Growing Up Silent in the 1950s likely will become the definitive social history of the Silent Generation. Whether you were a part of this generation or have no idea there was such a generation, here you will find the answer to the central question: Who are the Silent Generation and why were they not acknowledged? Those of the Silent Generation have been called deferential, well-mannered, and book smart conformists. They did what they were expected to do, putting responsibilities first, always postponing who they wanted to be. They were reared in a contradictory world, living their youth in the safest time in history, yet always worried about "the bomb." Curwensville Joint High School Class of 1955, already identified by researchers as the year most representative of the Silent Generation, serves as the archetype of what it really was like growing up during the 1950s with comments and recollections from twenty percent of the class members.

Macroeconomic and Monetary Policy Issues in Indonesia

Author : Akhand Akhtar Hossain
Publisher : Routledge
Page : 404 pages
File Size : 50,8 Mb
Release : 2013-08-15
Category : Business & Economics
ISBN : 9781136307263

Get Book

Macroeconomic and Monetary Policy Issues in Indonesia by Akhand Akhtar Hossain Pdf

Following the acquisition of its sovereignty from the Netherlands in 1949, Indonesia experienced serious economic and political problems during the 1950s and 1960s, before entering a three-decade-long period of rapid economic growth. Hard-hit by the financial crisis of the late 1990s, Indonesia undertook a wide range of economic and financial reforms. These reforms served to prepare it well for the 2007-08 global financial crisis, through which Indonesia passed relatively unscathed.
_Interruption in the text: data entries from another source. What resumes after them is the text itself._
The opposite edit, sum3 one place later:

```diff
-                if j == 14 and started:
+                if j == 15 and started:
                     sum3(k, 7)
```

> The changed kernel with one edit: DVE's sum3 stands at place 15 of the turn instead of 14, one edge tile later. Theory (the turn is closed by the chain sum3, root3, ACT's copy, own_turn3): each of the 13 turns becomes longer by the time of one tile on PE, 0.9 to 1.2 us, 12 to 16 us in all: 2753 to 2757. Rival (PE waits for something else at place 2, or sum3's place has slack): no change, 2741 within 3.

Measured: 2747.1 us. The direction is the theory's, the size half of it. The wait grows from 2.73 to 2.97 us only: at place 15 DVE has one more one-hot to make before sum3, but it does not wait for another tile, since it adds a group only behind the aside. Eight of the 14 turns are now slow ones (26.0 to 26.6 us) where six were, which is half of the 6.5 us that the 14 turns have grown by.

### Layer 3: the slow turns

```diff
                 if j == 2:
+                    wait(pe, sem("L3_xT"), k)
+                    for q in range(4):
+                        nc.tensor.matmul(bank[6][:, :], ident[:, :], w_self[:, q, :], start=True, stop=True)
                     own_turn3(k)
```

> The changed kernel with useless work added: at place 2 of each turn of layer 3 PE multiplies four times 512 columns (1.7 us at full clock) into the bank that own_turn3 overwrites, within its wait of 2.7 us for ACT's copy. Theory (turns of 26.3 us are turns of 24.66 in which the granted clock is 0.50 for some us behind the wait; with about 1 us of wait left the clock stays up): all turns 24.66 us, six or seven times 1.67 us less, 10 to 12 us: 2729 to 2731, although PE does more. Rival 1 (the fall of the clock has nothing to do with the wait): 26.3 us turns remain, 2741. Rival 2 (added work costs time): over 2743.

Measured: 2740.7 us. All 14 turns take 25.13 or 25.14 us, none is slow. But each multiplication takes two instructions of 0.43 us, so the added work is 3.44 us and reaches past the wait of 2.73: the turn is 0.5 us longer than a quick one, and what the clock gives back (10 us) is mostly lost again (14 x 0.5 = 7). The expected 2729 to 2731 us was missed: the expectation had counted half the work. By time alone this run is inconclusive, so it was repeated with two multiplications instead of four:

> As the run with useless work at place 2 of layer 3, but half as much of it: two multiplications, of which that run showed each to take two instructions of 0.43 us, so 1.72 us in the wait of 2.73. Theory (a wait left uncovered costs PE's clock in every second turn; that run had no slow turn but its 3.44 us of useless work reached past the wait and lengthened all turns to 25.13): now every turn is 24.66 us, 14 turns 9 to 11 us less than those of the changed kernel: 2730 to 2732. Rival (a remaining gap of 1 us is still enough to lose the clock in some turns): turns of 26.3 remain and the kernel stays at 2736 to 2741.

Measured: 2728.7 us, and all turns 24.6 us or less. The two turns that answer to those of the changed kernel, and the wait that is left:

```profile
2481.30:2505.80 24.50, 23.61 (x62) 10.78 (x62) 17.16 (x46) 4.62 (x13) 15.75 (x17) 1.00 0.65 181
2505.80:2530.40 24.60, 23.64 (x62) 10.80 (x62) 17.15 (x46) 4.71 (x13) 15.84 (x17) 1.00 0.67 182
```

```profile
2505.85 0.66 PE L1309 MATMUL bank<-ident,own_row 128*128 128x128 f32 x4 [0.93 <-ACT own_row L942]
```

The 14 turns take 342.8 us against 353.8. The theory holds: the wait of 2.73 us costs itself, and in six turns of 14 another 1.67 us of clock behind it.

Drawing on empirical research, this book presents a comprehensive empirical study on the key macroeconomic relations and monetary policy issues in Indonesia. The book analyses monetary, fiscal and exchange-rate policies, looking at their interactions and impacts on the economy. It demonstrates how important macroeconomic management for monetary and financial stability is to sustained national economic growth and development. Data from the 1970s is compared and contrasted with 1950s data to analyse macroeconomic policies and issues in an historical context. Statistical and econometric techniques are juxtaposed with general empirical results to supplement informative discussion of macroeconomic and monetary developments. This book is a useful contribution to studies on macroeconomics and international development, as well as Southeast Asian studies.